Open EMI Calculator → All 31 calculators

TL;DR — EMI Calculator: An EMI calculator computes the fixed monthly payment a borrower owes on an amortising loan. The Equated Monthly Instalment (EMI) bundles principal repayment and interest into one constant amount for the entire tenure, so every month's payment is identical. Cal44's EMI calculator works for home loans, car loans, personal loans, education loans and any other reducing-balance loan.

What is the EMI Calculator?

An EMI calculator computes the fixed monthly payment a borrower owes on an amortising loan. The Equated Monthly Instalment (EMI) bundles principal repayment and interest into one constant amount for the entire tenure, so every month's payment is identical.

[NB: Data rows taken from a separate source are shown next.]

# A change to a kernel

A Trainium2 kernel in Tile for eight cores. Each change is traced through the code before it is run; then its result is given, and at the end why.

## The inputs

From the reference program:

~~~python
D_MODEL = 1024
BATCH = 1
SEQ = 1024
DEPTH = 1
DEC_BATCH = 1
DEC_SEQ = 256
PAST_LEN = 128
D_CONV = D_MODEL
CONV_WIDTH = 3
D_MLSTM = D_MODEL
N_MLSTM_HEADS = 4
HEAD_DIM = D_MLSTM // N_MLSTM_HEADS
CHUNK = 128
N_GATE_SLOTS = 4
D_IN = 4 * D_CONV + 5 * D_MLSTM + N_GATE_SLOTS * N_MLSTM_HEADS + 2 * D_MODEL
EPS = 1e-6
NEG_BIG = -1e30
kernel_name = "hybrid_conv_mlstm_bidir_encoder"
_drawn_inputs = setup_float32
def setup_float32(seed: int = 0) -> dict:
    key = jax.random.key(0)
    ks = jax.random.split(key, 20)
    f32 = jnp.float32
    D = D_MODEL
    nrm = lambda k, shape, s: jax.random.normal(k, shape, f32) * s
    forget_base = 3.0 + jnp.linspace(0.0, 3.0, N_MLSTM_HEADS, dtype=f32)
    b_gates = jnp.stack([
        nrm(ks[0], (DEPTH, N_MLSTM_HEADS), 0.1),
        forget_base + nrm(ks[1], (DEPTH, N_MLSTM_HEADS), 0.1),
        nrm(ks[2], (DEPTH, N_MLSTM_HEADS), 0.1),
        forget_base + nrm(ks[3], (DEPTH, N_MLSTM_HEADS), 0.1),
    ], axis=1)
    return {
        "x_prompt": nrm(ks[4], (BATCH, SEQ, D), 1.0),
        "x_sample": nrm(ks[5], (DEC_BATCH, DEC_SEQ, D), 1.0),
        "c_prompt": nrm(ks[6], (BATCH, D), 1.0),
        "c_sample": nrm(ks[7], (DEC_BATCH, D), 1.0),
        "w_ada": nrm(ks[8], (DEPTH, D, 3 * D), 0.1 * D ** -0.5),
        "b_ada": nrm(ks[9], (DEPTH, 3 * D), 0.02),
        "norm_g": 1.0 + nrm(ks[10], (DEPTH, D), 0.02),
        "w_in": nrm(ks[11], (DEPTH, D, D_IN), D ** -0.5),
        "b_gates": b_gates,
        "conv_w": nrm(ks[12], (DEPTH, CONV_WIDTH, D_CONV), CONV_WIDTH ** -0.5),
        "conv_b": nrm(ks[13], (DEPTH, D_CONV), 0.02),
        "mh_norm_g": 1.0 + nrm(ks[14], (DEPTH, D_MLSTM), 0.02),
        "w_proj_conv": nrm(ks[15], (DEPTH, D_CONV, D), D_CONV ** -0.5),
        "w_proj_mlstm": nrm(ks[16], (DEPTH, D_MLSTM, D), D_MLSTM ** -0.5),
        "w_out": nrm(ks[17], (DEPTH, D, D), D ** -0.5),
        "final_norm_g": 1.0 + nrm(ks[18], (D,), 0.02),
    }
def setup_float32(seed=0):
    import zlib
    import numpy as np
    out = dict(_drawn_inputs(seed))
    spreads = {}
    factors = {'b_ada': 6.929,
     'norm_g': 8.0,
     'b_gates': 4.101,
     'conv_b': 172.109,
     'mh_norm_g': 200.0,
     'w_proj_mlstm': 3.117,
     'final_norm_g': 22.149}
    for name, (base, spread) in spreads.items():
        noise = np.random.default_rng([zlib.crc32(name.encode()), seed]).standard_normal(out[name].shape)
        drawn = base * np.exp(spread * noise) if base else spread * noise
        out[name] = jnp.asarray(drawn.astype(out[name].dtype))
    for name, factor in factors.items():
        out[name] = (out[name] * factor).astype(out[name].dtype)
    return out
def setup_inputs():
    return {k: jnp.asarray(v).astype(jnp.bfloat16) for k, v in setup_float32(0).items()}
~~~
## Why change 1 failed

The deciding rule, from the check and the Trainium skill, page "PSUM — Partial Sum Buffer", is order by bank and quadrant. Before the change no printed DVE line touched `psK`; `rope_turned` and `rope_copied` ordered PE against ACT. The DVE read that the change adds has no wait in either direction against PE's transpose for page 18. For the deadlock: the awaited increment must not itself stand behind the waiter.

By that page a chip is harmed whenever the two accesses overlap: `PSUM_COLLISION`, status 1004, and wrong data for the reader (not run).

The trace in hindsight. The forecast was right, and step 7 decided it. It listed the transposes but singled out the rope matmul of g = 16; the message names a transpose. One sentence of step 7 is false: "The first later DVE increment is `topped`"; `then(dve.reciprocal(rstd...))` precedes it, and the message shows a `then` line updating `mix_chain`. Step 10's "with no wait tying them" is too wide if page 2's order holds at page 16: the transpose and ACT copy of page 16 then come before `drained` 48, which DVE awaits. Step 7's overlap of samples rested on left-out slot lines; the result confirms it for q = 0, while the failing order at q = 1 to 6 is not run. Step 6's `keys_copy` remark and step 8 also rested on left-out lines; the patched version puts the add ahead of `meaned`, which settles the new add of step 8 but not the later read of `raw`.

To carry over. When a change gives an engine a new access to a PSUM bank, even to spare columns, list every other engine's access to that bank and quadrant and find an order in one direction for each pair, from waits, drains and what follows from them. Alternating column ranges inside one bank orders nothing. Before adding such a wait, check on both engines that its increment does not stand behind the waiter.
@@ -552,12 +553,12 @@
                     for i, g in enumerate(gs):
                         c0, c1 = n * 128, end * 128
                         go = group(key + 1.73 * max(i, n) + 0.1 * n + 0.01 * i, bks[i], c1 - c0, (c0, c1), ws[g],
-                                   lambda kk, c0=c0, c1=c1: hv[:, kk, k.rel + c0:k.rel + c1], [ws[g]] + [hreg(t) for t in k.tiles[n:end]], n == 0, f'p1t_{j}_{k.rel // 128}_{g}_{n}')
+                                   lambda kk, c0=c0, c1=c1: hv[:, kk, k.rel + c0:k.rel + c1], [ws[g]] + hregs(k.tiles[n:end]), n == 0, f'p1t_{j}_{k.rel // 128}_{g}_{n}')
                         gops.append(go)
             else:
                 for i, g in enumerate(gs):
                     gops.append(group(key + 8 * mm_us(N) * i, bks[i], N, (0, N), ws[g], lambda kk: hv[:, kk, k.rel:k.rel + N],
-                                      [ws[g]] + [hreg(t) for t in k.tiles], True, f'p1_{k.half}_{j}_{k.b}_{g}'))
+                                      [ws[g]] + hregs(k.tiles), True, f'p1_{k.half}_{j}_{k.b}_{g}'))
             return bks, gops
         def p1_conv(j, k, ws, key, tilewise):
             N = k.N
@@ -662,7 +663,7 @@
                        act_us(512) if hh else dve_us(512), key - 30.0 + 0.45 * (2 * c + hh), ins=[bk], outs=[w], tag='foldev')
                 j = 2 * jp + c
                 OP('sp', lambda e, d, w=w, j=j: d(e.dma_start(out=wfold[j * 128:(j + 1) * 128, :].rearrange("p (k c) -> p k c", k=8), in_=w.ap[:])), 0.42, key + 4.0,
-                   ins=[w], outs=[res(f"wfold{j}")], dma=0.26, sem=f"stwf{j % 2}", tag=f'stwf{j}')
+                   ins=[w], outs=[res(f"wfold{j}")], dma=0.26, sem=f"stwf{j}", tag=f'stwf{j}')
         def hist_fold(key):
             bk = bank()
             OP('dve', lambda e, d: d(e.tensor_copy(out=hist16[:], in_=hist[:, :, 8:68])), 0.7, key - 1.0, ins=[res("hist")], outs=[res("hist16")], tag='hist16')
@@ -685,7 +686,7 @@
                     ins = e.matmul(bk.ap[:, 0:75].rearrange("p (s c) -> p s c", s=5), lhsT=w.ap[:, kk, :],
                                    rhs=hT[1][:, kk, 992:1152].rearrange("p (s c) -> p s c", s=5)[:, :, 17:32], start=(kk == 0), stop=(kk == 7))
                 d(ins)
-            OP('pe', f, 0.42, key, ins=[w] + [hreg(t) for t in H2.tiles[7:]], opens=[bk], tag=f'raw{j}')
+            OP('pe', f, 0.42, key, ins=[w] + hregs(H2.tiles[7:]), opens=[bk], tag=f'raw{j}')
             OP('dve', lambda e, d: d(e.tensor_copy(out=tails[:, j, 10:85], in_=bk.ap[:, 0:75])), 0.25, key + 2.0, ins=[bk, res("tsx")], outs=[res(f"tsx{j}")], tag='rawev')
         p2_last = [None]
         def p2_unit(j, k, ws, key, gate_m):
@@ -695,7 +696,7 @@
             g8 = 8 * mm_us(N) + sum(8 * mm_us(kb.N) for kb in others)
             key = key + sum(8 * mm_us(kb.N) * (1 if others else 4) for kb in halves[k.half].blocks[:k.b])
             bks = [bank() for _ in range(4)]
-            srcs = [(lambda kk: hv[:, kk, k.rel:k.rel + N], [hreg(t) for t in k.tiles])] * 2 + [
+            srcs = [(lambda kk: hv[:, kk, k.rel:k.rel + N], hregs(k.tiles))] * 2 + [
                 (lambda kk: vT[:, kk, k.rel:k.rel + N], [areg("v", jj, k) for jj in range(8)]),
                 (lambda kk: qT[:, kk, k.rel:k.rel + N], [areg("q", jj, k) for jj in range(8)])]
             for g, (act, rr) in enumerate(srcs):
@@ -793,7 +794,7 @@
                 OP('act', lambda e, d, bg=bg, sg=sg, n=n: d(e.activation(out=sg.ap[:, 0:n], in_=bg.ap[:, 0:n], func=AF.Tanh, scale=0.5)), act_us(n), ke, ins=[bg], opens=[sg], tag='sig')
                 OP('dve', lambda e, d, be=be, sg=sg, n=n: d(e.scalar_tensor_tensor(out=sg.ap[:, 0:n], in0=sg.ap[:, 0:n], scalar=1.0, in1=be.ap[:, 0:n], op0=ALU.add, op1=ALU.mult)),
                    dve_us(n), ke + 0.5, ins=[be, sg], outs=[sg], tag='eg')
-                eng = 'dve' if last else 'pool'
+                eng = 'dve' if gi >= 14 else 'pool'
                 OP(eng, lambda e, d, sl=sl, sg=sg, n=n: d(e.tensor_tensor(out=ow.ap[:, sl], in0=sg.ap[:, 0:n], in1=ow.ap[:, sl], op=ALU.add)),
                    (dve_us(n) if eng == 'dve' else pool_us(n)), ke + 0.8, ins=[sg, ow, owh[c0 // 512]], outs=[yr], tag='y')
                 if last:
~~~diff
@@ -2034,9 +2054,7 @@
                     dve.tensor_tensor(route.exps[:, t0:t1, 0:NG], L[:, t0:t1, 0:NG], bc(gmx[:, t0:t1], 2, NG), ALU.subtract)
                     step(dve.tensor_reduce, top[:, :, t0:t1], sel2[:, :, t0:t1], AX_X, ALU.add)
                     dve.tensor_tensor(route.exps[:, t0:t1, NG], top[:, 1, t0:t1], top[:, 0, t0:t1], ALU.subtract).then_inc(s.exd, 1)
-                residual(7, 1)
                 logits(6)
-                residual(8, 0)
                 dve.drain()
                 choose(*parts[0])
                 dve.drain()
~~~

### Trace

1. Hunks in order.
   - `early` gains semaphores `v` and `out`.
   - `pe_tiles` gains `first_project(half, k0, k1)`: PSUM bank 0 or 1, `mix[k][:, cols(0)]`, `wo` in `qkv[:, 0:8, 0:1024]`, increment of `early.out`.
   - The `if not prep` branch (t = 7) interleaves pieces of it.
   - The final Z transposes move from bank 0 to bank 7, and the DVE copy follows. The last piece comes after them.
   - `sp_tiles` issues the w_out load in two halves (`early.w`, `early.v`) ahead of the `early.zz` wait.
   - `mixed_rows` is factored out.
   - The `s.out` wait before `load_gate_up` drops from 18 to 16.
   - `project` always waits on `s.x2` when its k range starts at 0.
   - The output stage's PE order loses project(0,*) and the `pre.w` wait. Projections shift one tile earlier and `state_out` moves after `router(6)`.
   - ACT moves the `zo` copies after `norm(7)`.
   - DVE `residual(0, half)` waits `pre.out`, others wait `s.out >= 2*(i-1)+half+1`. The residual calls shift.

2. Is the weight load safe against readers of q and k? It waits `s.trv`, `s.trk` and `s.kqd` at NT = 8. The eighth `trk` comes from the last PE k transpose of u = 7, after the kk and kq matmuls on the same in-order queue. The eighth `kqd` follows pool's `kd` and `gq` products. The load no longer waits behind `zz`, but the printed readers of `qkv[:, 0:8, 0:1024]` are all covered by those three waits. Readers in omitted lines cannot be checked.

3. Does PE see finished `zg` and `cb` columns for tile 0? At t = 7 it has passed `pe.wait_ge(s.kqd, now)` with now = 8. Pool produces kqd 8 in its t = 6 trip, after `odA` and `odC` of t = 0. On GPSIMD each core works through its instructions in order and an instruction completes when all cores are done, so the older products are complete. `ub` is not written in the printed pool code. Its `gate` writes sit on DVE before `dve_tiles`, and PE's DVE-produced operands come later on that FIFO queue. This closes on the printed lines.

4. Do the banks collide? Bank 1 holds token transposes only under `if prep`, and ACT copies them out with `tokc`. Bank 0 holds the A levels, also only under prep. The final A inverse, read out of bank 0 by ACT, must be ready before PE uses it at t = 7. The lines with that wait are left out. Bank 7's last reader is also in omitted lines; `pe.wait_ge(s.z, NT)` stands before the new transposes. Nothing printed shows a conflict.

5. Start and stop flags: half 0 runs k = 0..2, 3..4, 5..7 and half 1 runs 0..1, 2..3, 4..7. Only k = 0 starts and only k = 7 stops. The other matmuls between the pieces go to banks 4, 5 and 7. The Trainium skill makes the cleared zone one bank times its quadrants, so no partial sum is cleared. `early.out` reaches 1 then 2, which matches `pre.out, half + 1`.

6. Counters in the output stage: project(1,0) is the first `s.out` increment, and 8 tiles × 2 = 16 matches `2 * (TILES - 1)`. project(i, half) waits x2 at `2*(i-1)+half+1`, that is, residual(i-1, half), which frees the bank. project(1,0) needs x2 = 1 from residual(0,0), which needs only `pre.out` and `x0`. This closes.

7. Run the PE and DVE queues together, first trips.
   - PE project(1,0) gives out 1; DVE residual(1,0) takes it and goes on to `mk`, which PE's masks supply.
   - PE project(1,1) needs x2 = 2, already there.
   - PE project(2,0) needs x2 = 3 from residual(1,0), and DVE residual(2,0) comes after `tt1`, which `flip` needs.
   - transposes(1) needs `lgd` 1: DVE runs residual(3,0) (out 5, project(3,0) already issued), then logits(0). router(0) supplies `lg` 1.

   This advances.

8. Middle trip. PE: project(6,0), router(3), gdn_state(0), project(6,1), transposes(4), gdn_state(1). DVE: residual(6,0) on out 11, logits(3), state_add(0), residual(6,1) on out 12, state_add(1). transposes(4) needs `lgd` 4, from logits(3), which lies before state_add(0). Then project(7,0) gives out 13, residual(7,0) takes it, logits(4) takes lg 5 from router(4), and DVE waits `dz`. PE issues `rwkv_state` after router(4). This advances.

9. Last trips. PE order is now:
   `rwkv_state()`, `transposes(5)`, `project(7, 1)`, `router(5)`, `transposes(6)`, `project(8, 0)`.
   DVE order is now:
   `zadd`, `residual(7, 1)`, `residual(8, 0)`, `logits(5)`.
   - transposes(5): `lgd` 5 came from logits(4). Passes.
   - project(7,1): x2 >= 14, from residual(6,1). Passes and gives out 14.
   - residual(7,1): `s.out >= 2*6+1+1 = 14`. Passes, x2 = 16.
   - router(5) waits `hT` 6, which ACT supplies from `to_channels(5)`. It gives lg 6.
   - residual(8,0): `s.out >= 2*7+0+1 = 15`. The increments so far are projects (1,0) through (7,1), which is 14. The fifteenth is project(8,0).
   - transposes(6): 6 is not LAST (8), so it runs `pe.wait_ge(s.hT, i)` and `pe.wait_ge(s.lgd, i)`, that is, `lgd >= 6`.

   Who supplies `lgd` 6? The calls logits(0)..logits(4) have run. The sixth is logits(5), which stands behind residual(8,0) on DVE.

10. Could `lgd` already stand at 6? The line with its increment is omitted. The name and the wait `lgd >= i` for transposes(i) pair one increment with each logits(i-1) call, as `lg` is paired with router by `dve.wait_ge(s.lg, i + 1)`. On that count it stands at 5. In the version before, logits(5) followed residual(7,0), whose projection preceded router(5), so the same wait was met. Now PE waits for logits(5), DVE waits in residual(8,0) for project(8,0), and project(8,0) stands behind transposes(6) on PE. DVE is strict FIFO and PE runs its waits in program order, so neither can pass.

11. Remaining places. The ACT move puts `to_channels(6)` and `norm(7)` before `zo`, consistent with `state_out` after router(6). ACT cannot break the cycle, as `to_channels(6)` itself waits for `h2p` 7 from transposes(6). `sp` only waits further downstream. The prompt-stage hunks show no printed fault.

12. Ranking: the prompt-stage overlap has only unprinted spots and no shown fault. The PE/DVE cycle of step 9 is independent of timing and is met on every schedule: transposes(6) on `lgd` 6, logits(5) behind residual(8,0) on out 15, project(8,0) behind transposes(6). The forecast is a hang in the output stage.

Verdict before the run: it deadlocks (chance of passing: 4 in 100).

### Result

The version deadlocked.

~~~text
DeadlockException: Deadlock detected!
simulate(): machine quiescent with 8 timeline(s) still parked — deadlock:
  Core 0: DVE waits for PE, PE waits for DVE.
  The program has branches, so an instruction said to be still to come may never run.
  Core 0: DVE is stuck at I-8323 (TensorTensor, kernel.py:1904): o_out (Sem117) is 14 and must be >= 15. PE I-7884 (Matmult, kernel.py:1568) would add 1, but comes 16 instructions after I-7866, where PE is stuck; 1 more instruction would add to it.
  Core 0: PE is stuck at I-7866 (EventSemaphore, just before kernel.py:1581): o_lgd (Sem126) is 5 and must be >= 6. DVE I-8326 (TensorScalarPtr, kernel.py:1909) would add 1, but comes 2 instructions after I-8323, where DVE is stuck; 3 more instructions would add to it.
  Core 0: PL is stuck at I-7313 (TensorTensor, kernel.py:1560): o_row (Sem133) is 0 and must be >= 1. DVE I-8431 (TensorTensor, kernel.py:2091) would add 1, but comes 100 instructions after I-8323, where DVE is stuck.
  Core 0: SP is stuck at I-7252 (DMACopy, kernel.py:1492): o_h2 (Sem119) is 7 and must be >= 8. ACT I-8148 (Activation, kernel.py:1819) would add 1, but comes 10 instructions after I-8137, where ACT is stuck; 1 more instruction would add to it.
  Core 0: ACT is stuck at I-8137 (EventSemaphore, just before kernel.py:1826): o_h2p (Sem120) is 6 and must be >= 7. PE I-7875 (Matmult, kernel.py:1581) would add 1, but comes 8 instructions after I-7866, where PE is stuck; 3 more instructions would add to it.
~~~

Cal44's EMI calculator works for home loans, car loans, personal loans, education loans and any other reducing-balance loan.

How to use the EMI Calculator

  1. Enter the loan principal (the amount you plan to borrow).
  2. Enter the annual interest rate as a percentage (e.g. 8.5).
  3. Enter the loan tenure in months or years.
  4. Read the calculated monthly EMI, total interest paid over the life of the loan, and total amount repaid.

Formula

EMI = P × r × (1 + r)ⁿ ÷ ((1 + r)ⁿ − 1)

P = loan principal · r = monthly interest rate (annual rate ÷ 12 ÷ 100) · n = total number of monthly instalments (years × 12)

Worked example

Borrow ₹20,00,000 at 8.5% per annum for 20 years (240 months). r = 0.085/12 = 0.007083. EMI ≈ ₹17,356 per month. Total payment ≈ ₹41,65,512, of which ₹21,65,512 is interest.

Frequently asked questions

What is EMI in a loan?

EMI is the fixed monthly payment a borrower makes on a reducing-balance loan, combining principal and interest into one constant amount each month for the entire tenure.

How is EMI calculated?

EMI = P × r × (1 + r)ⁿ ÷ ((1 + r)ⁿ − 1), where P is the principal, r is the monthly interest rate, and n is the number of monthly instalments.

Does a higher tenure reduce EMI?

Yes — a longer tenure lowers the monthly EMI but increases the total interest paid, because the principal is outstanding for more months.

Can I prepay an EMI loan?

Most reducing-balance loans allow prepayment. A part-prepayment reduces the outstanding principal and either lowers future EMIs or shortens the tenure, depending on the bank's policy.

Is EMI the same as compound interest?

No. EMI is the repayment formula for a reducing-balance loan. Interest is charged monthly on the outstanding principal, not compounded across the full amount.

Does Cal44 store my loan inputs?

No. The EMI calculator runs entirely in your browser. Your principal, rate and tenure values never leave your device.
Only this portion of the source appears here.